Learned from it, too. “Because I’ve never had any desire for fame nor to be the best but my best, I’ve analysed teammates and, look,” he says, pausing. “Because the most famous players get highlighted more and sometimes feel the need to demonstrate that …” There is another pause. “When I’ve analysed, I’ve seen negative things that helped me learn and positive things I’ve followed. Everyone has their own personality, you respect that, but there are things I don’t want to ever have in my life, that I reject completely. That’s my reflection.”

The way he tells it Uruguay, like the countryside, is a refuge; a way of reconnecting with what was left behind. “A lot is about humility. Here, the player knows you have to be humble, step down from certain pedestals. These days, everything takes us to a place where the player is egotistical, because he’s thinking about the awards, about …” Cavani pauses. “He leaves aside things that are nicer. If one day I got an individual award I’d be happy, sure, because it underlines your work, but it wouldn’t change my life because the greatest happiness is a photo of my team at home.”

How then do Uruguay avoid that trap, the arrogance, the selfishness? How does that not shift with the emergence of a new generation? “You know what it is?” Cavani replies. “It’s that in our national team, like in our country, people like that are not looked upon kindly. It could be a cultural thing. That idea, that identity, is so clear from youth level that it’s already inculcated in Uruguayan players and hopefully will never be lost.
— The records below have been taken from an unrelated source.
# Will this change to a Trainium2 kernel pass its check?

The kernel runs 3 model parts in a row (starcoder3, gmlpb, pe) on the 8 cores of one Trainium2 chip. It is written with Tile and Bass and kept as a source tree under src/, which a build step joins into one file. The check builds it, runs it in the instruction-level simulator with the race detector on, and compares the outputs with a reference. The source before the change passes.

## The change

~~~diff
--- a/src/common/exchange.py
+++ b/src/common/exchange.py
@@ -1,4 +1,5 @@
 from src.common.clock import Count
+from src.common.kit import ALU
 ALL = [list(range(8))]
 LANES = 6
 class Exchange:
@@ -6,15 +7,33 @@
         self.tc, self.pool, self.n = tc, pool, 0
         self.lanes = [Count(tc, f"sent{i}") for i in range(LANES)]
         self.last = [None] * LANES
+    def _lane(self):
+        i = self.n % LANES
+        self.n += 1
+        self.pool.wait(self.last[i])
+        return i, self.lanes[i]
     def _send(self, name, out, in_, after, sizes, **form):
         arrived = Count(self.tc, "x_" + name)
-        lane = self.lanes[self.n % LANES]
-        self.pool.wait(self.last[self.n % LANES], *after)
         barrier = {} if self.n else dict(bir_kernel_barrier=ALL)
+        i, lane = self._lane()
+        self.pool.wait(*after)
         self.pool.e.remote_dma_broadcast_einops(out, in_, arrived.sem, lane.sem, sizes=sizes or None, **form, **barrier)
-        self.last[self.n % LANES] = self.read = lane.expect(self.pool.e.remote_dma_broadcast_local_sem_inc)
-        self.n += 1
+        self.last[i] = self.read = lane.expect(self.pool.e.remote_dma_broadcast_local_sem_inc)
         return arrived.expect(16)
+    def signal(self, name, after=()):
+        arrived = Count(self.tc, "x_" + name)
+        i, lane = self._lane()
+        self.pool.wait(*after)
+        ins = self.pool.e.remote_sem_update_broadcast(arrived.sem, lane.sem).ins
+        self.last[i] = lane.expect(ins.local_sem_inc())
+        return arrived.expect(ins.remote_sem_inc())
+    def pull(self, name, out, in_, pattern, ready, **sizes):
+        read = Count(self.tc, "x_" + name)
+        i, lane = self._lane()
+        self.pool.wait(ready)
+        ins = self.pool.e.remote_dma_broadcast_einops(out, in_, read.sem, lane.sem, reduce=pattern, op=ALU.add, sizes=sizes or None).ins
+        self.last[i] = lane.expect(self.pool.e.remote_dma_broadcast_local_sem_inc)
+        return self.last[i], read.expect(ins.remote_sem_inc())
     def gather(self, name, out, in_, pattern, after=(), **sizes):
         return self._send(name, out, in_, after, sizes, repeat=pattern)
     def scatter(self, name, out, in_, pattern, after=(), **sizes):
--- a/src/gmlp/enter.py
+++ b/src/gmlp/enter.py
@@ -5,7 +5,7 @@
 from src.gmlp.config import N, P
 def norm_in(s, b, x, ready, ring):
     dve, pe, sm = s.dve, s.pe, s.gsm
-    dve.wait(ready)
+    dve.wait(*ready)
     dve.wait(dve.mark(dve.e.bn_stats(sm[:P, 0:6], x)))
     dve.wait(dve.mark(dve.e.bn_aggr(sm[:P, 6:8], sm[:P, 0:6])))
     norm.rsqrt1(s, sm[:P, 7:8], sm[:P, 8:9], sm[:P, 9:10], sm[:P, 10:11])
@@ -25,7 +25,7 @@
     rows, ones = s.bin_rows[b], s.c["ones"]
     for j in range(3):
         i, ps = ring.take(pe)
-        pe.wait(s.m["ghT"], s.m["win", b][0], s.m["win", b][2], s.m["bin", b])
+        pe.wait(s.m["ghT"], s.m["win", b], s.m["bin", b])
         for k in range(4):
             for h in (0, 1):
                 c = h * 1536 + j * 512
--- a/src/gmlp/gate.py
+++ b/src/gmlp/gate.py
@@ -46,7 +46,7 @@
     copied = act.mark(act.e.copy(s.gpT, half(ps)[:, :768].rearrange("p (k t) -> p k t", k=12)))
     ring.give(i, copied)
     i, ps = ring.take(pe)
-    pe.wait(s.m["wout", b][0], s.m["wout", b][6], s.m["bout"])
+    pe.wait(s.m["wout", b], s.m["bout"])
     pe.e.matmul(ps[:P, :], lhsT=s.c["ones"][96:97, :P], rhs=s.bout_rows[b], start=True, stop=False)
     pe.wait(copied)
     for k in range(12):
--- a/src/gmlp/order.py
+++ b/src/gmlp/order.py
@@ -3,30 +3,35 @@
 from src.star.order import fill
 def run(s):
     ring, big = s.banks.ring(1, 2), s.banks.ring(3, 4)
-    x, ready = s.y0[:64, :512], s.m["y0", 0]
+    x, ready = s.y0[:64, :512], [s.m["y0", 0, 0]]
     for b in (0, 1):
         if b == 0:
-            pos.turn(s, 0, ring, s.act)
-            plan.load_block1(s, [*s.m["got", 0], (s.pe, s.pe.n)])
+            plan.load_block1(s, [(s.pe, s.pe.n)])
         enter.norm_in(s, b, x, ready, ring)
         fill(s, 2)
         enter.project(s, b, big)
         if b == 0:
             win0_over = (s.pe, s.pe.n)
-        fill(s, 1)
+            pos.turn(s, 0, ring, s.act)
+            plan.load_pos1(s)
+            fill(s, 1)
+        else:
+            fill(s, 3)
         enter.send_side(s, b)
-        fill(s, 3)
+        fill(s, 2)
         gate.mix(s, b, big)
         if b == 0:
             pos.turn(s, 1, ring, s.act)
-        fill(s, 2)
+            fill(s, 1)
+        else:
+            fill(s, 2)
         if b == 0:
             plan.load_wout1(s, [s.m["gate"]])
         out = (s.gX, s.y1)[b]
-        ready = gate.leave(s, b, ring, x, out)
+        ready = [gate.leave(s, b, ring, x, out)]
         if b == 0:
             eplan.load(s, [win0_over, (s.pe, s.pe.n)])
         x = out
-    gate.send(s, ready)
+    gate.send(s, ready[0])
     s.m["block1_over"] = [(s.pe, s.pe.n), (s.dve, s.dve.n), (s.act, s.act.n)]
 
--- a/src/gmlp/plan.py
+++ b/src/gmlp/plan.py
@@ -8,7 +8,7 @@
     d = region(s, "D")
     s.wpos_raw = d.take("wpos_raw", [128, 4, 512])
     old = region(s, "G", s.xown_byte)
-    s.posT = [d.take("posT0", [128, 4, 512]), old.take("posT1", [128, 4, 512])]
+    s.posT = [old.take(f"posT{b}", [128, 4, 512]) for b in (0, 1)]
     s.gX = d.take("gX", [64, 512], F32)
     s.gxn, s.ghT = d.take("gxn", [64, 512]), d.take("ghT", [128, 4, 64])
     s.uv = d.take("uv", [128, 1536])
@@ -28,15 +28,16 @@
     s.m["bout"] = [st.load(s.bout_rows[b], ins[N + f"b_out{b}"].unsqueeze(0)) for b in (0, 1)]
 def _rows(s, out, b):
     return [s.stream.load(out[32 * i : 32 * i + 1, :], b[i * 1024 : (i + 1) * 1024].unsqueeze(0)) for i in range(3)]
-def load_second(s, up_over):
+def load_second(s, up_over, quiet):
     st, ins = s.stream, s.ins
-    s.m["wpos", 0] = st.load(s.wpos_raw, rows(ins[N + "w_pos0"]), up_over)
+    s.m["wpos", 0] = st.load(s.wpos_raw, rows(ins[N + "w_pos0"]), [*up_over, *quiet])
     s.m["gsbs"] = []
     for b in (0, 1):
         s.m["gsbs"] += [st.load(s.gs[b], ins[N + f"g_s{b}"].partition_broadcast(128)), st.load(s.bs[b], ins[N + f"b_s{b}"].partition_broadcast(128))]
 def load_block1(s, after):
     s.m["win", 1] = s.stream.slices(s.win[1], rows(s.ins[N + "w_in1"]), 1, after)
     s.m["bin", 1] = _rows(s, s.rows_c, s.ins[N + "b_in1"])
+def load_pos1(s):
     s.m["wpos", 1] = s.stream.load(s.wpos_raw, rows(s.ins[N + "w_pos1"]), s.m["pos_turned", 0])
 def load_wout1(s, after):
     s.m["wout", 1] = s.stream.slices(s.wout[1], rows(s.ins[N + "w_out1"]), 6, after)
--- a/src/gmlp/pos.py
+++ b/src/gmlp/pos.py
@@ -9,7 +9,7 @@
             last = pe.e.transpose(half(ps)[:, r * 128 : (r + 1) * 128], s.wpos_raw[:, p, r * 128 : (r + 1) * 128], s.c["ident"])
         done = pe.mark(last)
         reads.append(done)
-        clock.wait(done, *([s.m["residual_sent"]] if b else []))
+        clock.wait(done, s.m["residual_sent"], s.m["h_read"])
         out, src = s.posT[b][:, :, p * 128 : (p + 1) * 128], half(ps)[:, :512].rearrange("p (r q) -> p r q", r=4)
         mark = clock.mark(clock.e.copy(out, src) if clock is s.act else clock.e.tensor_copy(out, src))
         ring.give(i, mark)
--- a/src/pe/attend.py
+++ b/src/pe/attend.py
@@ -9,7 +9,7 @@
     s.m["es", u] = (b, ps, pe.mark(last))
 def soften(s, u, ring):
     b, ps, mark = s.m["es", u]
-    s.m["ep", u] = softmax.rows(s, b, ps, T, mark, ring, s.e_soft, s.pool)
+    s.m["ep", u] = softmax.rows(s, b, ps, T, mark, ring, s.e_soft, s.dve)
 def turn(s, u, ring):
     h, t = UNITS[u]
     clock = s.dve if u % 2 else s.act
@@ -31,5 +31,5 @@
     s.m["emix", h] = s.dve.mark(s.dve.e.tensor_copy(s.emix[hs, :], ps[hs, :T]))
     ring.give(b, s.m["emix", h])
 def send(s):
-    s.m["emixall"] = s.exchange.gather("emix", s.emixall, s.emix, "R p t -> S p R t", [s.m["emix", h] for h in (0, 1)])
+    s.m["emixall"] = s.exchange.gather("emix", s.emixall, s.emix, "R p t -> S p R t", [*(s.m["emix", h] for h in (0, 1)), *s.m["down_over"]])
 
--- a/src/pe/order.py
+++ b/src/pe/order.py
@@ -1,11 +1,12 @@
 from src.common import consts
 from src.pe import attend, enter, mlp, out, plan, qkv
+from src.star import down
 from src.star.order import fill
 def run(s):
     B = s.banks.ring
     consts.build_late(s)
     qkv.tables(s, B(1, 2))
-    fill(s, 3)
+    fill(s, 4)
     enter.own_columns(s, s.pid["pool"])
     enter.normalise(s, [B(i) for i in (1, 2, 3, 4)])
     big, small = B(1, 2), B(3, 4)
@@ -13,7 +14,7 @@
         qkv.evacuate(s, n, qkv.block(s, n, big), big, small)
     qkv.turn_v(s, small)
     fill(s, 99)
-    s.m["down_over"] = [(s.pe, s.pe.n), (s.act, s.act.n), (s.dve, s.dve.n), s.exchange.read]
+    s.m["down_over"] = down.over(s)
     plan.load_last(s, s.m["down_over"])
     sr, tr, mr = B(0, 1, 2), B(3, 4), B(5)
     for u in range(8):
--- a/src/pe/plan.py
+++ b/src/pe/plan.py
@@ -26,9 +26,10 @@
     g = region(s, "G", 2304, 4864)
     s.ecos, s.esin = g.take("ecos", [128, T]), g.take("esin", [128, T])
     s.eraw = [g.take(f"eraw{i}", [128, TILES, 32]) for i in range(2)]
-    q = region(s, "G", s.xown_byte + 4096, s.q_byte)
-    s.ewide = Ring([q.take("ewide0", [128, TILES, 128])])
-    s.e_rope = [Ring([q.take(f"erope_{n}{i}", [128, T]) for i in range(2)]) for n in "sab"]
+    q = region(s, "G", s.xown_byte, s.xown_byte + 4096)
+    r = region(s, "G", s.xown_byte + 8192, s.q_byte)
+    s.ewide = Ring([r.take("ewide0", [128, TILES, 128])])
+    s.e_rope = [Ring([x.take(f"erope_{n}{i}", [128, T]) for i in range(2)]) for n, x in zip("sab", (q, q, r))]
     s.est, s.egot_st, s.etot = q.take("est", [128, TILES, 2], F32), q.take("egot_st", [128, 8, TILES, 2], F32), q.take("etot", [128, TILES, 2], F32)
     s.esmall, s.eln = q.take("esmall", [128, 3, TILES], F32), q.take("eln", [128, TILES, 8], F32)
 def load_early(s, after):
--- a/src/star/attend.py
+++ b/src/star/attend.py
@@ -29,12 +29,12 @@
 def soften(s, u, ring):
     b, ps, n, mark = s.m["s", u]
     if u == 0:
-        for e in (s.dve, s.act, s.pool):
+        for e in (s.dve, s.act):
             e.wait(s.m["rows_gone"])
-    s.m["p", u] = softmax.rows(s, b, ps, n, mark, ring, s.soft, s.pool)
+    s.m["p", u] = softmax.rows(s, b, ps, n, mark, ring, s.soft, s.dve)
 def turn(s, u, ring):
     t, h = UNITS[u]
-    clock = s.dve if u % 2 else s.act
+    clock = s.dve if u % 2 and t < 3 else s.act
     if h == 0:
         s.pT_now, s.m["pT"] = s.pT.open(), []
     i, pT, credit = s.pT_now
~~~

That culture of work, sacrifice, unity which has seen us beat great national teams. It’s not Suárez or Cavani or this guy or that, no. It’s Uruguay. The objective is to win. And we’re conscious that none of us will ever win anything on our own.

Uruguay supporters with cut-outs of Edison Cavani and Luis Suárez during Russia 2018.
Uruguay supporters with cut-outs of Edison Cavani and Luis Suárez during Russia 2018. Photograph: NurPhoto/Getty Images

“All of us play at a high level but when you’re in the national team you realise that the essence of football is still there,” Cavani says, something almost wistful in his voice. “It’s well-known names, stars at big clubs, yet you feel that solidarity, what football really is. I like to sweat my team’s shirt. Sometimes you lose but I want to know my team gave itself entirely. When you win that way, you enjoy it twice as much. That’s my philosophy of life and football. Earn it. Anything that comes easy never has the same feeling; he who simply receives never appreciates it the way he would when it costs, when there’s sacrifice.

“One of the things I’ve learned about myself through football is there’s always a reason. When you work towards an objective, incredible things can happen. Coldly, sometimes, you can’t understand it, can’t grasp it, but if you pursued it, it can happen.

“The peace I need to approach football, what you see as pressure, is the knowledge that I respected my teammates, held nothing back. Fear grabs you sometimes but if you know you’re giving everything – really giving it, not just lip‑service – that lifts the pressure from you. You have nerves before a game, before a World Cup, but that shows you’re alive, ready. The day I don’t have that, I’ll leave. People confuse that, they get it wrong: a little fear is good. And then, once you step out there, it’s gone.”